Seit 2005 wird der 27. Januar, der Tag, an dem die Rote Armee 1945 das Konzentrationslager Auschwitz-Birkenau von seinem Grauen befreite, als internationaler Holocaust-Gedenktag begangen. Das Johannes-Kepler-Gymnasium leistet durch jährliche Aktionen in der Stadt oder im Schulgebäude einen Beitrag, diesen Gedenktag ins Bewusstsein möglichst vieler Menschen zu rücken, heißt es in der Pressemitteilung weiter.

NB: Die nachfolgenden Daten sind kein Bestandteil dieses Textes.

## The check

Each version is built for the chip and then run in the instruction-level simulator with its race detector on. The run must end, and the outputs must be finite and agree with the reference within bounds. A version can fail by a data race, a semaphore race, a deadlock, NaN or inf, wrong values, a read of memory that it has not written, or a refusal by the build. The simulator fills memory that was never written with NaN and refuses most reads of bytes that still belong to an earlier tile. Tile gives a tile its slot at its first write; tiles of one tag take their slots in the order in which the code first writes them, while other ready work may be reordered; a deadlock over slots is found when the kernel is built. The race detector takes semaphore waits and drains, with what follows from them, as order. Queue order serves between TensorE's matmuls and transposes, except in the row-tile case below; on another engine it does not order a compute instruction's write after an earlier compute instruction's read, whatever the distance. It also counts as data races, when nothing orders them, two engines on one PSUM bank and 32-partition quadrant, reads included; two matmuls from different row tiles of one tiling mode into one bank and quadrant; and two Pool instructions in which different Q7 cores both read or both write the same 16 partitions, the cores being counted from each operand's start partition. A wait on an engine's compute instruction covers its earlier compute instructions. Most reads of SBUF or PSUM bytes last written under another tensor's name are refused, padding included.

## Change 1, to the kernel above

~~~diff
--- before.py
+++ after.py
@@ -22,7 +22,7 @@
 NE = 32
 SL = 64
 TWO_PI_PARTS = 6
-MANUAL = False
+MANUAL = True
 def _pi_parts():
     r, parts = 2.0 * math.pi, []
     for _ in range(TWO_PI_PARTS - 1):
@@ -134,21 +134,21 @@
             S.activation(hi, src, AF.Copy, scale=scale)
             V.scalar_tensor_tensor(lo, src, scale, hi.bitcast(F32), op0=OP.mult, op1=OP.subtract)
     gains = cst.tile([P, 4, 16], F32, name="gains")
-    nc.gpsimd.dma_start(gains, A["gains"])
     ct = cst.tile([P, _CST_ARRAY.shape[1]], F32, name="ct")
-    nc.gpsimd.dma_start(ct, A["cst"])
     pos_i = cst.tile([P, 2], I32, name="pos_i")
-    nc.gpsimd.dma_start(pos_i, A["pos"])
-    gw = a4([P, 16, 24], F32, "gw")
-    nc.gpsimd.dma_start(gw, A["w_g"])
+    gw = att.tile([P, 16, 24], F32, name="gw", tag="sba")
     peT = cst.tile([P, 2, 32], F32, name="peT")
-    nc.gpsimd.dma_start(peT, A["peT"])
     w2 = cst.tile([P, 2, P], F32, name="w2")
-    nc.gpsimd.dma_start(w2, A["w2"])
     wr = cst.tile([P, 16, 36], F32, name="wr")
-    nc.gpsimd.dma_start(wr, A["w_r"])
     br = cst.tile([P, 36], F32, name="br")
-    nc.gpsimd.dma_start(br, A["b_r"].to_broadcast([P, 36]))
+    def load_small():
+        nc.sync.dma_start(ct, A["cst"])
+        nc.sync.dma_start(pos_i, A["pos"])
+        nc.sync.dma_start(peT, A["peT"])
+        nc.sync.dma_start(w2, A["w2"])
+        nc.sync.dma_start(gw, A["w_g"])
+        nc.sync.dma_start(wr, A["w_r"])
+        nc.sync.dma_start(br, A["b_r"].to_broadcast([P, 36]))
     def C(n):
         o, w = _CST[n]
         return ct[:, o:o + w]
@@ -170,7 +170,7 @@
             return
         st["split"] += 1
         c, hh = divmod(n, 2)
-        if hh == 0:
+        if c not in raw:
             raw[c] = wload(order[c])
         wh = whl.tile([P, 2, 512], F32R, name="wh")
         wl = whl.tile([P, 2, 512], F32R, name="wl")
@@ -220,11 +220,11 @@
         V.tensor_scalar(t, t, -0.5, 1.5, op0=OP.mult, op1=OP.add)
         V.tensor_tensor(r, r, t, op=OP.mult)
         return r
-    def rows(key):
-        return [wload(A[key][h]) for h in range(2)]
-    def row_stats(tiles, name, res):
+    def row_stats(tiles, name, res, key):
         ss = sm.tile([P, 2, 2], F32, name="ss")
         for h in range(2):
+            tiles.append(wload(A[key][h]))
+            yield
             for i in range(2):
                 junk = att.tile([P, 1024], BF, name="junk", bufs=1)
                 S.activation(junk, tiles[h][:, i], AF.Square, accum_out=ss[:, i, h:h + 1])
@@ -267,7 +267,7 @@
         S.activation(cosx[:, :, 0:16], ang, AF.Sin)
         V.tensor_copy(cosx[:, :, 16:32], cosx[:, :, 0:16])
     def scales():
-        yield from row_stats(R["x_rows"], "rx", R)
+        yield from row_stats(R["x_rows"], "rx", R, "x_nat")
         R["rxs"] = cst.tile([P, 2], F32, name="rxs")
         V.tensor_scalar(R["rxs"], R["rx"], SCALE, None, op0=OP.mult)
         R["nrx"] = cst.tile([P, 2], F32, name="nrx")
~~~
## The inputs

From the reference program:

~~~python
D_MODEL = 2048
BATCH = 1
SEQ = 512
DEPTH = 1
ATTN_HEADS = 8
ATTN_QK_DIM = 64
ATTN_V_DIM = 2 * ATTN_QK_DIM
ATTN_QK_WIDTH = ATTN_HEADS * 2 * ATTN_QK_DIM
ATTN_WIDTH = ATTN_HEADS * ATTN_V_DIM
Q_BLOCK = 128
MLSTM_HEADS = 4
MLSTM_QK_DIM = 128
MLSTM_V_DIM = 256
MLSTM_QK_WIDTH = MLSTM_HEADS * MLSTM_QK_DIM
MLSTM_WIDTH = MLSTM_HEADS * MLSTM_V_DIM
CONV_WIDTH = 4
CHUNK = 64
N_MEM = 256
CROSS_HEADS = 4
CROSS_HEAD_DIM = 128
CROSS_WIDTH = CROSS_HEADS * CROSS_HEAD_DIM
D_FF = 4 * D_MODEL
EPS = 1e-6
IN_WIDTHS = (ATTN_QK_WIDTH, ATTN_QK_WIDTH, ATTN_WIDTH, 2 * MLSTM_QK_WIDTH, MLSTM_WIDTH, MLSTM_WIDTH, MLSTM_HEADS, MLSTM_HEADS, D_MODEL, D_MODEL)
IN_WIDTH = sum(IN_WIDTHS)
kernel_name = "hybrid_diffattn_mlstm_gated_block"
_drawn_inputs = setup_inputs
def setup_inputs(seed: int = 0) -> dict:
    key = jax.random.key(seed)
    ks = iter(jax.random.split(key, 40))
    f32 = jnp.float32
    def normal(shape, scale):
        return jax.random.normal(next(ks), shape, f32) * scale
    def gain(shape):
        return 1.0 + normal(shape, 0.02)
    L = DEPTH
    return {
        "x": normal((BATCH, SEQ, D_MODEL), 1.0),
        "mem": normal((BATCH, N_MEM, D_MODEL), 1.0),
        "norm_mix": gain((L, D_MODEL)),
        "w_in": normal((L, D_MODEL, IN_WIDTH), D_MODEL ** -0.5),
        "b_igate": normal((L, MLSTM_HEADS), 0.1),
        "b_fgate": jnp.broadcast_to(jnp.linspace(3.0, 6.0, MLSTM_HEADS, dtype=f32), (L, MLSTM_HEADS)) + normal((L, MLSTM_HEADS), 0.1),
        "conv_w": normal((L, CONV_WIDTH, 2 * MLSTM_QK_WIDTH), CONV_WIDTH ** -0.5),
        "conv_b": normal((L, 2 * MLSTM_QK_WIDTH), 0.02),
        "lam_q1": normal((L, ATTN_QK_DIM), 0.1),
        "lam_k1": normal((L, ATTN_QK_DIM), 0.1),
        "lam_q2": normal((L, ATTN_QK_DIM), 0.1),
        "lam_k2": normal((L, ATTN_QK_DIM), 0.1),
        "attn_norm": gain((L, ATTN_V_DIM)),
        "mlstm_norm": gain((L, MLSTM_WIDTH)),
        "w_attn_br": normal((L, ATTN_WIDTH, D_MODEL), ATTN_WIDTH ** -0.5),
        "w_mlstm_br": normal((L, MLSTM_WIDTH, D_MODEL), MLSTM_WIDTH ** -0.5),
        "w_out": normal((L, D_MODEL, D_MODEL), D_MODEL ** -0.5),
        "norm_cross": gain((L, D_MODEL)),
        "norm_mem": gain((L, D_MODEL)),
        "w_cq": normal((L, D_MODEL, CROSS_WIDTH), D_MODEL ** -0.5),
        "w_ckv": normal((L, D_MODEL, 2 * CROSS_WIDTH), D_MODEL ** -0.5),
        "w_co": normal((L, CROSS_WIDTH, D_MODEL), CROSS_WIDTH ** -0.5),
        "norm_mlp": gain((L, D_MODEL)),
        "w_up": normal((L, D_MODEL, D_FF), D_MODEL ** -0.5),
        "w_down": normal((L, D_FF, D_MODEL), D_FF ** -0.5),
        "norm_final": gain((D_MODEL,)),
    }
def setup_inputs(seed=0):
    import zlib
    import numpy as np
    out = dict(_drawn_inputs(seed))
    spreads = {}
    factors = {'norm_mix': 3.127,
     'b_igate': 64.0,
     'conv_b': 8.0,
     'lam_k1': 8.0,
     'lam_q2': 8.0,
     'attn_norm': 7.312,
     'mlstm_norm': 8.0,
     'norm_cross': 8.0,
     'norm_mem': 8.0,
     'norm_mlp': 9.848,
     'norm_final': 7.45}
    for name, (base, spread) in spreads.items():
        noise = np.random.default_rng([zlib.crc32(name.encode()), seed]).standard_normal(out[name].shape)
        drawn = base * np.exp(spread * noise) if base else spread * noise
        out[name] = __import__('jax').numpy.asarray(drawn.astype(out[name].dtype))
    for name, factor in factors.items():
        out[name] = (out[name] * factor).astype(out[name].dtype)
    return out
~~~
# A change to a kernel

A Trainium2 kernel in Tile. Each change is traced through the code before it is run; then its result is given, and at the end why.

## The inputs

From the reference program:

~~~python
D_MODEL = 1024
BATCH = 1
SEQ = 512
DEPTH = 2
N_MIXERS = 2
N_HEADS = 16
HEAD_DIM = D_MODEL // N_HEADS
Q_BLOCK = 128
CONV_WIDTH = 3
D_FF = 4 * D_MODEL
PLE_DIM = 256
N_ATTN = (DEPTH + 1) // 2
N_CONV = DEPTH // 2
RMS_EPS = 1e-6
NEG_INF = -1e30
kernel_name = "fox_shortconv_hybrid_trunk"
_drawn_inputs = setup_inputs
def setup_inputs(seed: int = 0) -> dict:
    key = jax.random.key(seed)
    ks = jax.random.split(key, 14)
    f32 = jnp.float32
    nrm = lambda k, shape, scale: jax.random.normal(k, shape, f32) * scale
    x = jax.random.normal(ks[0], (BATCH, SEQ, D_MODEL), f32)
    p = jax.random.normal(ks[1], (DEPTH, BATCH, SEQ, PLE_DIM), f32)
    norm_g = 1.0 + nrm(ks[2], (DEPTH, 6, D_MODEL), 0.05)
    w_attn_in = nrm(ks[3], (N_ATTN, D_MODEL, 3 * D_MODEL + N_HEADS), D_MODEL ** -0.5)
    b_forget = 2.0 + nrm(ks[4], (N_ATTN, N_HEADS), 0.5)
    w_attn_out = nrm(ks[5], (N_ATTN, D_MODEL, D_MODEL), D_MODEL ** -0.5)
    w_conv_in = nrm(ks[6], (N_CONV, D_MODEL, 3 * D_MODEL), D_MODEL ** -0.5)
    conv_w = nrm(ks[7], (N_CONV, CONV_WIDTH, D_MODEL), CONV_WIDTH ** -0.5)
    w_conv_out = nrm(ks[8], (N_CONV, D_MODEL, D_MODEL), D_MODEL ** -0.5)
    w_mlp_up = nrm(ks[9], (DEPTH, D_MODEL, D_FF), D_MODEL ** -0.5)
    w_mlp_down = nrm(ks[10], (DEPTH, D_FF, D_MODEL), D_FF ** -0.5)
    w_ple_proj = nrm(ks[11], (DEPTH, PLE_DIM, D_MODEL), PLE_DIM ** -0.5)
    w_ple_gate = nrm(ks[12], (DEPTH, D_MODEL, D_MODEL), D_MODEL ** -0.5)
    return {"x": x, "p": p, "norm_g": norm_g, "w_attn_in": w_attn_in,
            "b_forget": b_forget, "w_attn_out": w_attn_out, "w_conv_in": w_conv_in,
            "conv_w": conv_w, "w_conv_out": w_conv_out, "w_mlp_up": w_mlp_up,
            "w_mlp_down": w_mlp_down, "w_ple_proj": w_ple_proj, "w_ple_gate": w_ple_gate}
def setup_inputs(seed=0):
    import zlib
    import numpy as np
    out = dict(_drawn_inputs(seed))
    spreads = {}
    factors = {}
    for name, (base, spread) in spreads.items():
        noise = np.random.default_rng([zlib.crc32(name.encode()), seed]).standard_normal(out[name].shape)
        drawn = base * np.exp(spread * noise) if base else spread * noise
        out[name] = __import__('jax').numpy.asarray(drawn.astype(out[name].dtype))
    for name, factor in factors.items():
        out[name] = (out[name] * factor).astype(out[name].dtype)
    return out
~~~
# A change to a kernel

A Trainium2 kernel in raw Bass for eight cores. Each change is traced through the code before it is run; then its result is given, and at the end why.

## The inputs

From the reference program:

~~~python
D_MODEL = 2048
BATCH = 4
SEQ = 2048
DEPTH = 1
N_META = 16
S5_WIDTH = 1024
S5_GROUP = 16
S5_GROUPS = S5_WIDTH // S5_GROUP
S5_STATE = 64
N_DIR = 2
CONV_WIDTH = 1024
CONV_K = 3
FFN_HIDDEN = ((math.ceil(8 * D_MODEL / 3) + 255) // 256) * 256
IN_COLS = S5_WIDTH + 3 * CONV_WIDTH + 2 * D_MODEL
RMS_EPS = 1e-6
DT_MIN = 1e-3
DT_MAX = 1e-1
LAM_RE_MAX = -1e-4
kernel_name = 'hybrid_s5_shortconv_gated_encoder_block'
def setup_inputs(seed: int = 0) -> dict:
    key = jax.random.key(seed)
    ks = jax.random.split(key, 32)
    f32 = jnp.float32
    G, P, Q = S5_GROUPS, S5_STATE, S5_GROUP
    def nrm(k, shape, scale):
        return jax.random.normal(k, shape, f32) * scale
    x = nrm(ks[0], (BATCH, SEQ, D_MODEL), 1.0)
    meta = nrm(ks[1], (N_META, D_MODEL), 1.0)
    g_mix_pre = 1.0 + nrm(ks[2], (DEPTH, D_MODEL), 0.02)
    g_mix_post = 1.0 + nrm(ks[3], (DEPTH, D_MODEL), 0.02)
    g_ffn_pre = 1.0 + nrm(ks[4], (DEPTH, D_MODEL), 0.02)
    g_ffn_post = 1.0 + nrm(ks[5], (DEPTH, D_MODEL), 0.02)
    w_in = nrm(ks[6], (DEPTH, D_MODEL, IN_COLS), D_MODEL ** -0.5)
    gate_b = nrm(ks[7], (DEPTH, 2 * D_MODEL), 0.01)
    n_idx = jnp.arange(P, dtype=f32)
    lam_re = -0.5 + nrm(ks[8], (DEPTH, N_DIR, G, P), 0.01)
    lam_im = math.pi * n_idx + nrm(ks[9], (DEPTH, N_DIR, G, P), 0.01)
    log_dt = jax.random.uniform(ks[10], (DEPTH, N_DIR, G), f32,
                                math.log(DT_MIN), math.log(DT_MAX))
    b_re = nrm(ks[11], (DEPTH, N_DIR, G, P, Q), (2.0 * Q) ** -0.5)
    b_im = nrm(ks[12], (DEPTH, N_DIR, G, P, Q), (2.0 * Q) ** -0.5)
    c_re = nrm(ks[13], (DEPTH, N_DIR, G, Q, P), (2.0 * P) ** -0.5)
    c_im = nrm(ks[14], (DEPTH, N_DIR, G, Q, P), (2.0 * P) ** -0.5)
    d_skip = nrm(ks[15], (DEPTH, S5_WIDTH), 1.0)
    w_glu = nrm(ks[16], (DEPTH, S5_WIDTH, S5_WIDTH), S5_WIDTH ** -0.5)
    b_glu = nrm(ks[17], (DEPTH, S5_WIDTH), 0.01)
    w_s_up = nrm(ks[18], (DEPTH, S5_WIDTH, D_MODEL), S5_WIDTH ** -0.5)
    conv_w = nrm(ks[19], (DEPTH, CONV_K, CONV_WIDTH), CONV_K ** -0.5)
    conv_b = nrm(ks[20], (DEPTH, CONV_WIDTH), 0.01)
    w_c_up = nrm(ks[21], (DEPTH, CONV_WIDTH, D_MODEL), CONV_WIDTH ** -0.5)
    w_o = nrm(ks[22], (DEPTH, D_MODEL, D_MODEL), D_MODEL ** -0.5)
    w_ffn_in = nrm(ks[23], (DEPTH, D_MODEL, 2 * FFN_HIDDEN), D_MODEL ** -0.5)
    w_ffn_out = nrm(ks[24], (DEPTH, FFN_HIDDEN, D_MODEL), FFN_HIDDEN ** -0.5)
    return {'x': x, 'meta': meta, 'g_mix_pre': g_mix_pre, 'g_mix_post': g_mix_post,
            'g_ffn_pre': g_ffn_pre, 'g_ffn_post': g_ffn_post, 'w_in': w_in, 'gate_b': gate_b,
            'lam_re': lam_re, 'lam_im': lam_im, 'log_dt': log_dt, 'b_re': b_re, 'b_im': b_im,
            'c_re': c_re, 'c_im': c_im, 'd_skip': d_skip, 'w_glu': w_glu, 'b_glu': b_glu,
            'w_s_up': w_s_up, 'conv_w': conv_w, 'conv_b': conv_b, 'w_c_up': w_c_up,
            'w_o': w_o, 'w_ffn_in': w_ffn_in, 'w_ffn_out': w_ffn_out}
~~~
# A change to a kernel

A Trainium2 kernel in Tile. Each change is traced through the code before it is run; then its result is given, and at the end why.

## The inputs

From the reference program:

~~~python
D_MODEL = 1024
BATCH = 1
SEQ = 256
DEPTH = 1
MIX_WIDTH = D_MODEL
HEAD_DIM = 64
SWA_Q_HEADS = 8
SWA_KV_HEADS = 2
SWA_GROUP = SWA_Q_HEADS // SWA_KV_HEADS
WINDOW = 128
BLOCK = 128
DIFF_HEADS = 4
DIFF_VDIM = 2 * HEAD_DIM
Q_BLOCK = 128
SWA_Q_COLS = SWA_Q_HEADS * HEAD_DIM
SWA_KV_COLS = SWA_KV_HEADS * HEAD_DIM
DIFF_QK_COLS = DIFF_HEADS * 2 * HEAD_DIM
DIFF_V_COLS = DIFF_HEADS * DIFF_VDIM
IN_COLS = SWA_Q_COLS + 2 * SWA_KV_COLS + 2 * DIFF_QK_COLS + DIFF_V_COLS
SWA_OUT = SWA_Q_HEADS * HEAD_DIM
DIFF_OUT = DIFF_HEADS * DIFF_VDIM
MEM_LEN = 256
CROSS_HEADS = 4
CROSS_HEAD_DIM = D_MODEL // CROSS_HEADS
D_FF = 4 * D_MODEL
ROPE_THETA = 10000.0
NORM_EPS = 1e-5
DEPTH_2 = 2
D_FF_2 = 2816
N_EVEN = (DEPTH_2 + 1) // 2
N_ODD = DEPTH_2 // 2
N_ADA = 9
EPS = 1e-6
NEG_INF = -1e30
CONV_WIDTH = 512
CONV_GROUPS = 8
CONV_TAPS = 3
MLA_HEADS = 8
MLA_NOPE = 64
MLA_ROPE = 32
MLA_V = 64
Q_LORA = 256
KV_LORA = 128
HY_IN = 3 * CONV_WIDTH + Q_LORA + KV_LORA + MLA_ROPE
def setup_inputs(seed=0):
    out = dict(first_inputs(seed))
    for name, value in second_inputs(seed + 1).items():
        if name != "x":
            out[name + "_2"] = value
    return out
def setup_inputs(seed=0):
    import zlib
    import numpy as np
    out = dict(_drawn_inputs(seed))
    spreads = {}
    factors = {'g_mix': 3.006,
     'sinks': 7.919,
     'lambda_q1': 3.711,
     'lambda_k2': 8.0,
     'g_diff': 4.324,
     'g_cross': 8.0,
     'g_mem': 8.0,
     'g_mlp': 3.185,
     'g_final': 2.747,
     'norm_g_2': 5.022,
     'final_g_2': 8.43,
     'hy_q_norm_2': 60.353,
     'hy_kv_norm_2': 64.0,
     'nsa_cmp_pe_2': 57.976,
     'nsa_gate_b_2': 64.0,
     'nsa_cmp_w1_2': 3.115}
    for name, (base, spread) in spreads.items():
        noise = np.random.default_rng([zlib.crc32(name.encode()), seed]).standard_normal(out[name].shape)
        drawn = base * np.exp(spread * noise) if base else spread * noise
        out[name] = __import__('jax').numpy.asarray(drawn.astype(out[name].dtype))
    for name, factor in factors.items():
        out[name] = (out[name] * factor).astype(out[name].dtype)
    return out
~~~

In diesem Jahr waren die Q2-Schüler aus einem Zusatzkurs Geschichte federführend an der Umsetzung beteiligt. Im Unterricht hatten sie sich zuvor mit der Ausgrenzung, Verfolgung und Vernichtung der europäischen Juden seit 1933 beschäftigt. Aus dem Unterricht ergab sich die Projektidee: Den Schülerinnen und Schülern fiel auf, dass in der öffentlichen Diskussion vor allem die Erinnerung an das Vernichtungslager Auschwitz im Vordergrund steht, obwohl es mit den Lagern im polnischen Belzec, Chelmno, Majdanek, Sobibor und Treblinka noch weitere nationalsozialistische Vernichtungslager gab.

Die Verfolgung rassisch oder politisch Verfolgter fand in über 20 weiteren Konzentrationslagern, mehreren tausend Lagern und NS-Haftstätten statt. Allein 2223 Orte der NS-Verfolgung hat ein belgisches Forschungsprojekt in einer Europakarte zusammengetragen. Diese Karte diente den Schülerinnen und Schülern als Grundlage für ihr Projekt. Sie wollten mit ihrer Aktion auf diese erschreckend hohe Zahl an NS-Haftstätten aufmerksam machen, die das von Deutschland besetzte Europa engmaschig überzogen.

„So schlicht die Schilder mit Ortsnamen vielleicht im Einzelnen erscheinen, der Wirkung der insgesamt über 1000 Schilder im gesamten Schulgebäude kann sich wohl keiner entziehen“, erklärt Geschichtslehrer Johannes Leushacke, der sich für das Projekt verantwortlich zeigte.

Dieser Teil der deutschen Geschichte dürfe nicht in Vergessenheit geraten, „sondern wir müssen daraus lernen“. Das ist gerade in der heutigen Zeit, in der es vielerorts zu Fremdenhass und Ausgrenzung kommt, enorm wichtig, so Leushacke weiter zu dem Projekt.